Pengguna cukup mengunggah selfie, lalu algoritma bekerja menemukan foto-foto terkait.
Setelah itu, mereka bisa membeli versi HD tanpa watermark dalam hitungan menit. Bagi fotografer, ini adalah sistem yang memperluas pasar, bagi pelari, ini adalah pengalaman baru yang jauh lebih personal, efisien, dan terhubung dengan tren digital.
Batas Privasi
Namun, di balik semua inovasi dan transaksi ini, muncul satu pertanyaan krusial: bagaimana dengan hak atas privasi?
Aktivitas fotografi di ruang publik memang tidak otomatis melanggar hukum, tetapi pengolahan data biometrik — seperti wajah adalah ranah yang dilindungi undang-undang. UU No. 27 Tahun 2022 tentang Pelindungan Data Pribadi menyatakan bahwa data pribadi memerlukan persetujuan eksplisit dari subjek sebelum dikumpulkan atau diolah, apalagi untuk tujuan komersial.
Lalu, bagaimana mungkin seorang pelari yang berlari melewati kamera di trotoar publik secara otomatis dianggap memberi izin atas penggunaan wajahnya untuk dijadikan barang jualan digital?
Kementerian Komunikasi dan Digital menyatakan bahwa kegiatan fotografi publik juga wajib mematuhi UU PDP.
Namun, masih belum ada aturan turunan yang tegas mengenai kategori fotografi komersial di ruang public, apakah ia dianggap bisnis, dokumentasi, atau kebebasan berekspresi?
Ketidakjelasan ini bisa menjadi bom waktu ketika kasus semakin banyak, baik sengketa antar fotografer, tuntutan pengguna, maupun potensi pelanggaran atas hak privasi di era AI.
Melihat fenomena ini rasanya diperlukan standar etis yang jelas untuk seluruh fotografer yang melakukan komersialisasi foto di ruang publik.
Artinya, siapa pun yang menjual foto pelari atau pengunjung taman kota harus transparan dalam proses persetujuan, baik sebelum kegiatan dimulai atau saat mengunggah ke platform.
Selain itu, platform marketplace seperti FotoYu harus menyediakan mekanisme opt-out yang mudah bagi pengguna.
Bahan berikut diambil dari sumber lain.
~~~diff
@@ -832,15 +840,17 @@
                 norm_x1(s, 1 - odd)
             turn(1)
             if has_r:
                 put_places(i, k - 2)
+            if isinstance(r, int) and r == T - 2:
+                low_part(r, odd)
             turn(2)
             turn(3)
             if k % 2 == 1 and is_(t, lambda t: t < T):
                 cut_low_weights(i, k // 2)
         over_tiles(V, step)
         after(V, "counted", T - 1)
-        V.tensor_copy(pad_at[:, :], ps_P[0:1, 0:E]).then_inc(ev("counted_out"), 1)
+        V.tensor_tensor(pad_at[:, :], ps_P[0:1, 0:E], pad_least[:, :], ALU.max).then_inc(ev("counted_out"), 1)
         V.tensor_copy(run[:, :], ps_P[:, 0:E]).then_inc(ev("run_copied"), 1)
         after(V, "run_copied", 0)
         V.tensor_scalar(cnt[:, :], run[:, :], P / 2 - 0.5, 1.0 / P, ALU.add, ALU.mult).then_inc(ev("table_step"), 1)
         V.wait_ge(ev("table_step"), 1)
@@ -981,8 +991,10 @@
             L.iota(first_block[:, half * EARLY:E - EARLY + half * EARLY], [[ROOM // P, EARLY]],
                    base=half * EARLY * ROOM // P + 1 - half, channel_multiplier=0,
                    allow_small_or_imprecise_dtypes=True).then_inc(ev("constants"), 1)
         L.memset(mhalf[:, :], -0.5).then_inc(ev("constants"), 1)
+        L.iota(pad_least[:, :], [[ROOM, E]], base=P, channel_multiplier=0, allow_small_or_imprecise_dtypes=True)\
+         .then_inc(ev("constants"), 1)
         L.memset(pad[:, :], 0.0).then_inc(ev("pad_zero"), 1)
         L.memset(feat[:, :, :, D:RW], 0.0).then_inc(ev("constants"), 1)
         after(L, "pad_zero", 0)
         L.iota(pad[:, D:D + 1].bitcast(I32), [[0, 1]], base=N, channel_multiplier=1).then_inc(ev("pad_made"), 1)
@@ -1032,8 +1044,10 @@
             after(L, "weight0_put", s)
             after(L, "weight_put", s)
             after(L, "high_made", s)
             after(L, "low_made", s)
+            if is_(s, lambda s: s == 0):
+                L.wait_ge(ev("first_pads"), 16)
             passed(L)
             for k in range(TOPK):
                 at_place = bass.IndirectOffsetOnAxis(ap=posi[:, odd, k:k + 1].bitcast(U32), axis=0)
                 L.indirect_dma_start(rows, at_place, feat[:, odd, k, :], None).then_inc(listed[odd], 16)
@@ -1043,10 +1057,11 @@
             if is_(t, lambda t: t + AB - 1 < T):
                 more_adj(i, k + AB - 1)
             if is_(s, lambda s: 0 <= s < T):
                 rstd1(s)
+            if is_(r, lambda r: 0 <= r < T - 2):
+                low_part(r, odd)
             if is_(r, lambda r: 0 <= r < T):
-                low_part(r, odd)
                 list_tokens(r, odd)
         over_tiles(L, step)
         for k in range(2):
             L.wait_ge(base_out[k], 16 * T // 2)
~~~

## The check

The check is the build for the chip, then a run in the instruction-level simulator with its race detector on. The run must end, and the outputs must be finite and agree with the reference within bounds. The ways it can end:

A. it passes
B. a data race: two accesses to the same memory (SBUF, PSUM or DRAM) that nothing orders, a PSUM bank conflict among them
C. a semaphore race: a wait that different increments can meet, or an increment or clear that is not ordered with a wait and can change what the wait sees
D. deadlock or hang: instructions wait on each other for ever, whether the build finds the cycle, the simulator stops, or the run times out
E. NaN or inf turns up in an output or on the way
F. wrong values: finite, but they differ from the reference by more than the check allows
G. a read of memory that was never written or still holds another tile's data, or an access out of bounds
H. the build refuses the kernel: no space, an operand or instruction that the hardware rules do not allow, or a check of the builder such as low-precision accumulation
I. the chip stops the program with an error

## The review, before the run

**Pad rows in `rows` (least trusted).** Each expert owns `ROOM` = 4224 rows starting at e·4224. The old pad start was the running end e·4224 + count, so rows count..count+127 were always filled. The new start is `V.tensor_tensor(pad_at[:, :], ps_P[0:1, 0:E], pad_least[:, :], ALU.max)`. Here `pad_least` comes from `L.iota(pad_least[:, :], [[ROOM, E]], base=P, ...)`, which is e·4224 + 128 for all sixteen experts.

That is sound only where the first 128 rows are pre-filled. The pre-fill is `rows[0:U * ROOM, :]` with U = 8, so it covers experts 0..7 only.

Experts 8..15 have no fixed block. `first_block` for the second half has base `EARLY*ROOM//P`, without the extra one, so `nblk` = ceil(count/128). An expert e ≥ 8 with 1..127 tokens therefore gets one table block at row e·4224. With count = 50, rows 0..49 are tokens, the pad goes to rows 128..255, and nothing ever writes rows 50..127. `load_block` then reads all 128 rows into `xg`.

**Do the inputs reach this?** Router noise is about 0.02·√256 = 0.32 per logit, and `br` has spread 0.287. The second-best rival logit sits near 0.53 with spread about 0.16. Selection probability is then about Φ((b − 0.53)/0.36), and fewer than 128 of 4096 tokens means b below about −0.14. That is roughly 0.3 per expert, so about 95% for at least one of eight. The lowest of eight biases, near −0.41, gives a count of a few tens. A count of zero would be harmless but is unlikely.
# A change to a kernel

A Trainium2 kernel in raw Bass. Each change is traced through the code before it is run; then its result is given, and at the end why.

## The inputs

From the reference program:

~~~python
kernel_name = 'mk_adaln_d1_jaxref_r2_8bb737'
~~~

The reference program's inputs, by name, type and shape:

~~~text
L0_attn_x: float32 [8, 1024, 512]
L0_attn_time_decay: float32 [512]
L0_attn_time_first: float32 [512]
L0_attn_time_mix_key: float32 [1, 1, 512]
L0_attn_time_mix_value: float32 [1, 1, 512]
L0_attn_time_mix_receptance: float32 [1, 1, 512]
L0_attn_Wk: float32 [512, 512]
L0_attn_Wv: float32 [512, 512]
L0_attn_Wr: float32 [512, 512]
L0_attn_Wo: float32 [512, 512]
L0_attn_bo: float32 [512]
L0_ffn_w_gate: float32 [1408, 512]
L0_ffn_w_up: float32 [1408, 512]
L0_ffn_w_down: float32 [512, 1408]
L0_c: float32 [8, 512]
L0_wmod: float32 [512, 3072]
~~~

Jika ada pelari yang merasa foto dirinya tampil tanpa izin, ia harus dapat meminta penghapusan dengan cepat dan tanpa proses rumit.
Berikutnya, pemerintah daerah bisa menyusun regulasi lokal yang memisahkan antara kegiatan fotografi hiburan dan komersial, serta memastikan bahwa aktivitas komersial mendapat izin yang jelas dari pengelola ruang publik.
Lebih dari itu, kita perlu membangun literasi digital untuk semua pihak dimana pelari sadar hak privasinya, fotografer paham batas legal bisnisnya, dan platform tahu kewajiban dalam perlindungan data pribadi.
Aktivitas memotret di ruang publik adalah bagian dari ekosistem sosial kita, tetapi mengubahnya menjadi komoditas digital membutuhkan tanggung jawab baru.
Di sinilah dibutuhkan peran pemerintah untuk melindungi kebebasan berkarya sembari memastikan hak individu tidak hilang begitu saja di balik kecerdasan mesin dan komisi platform.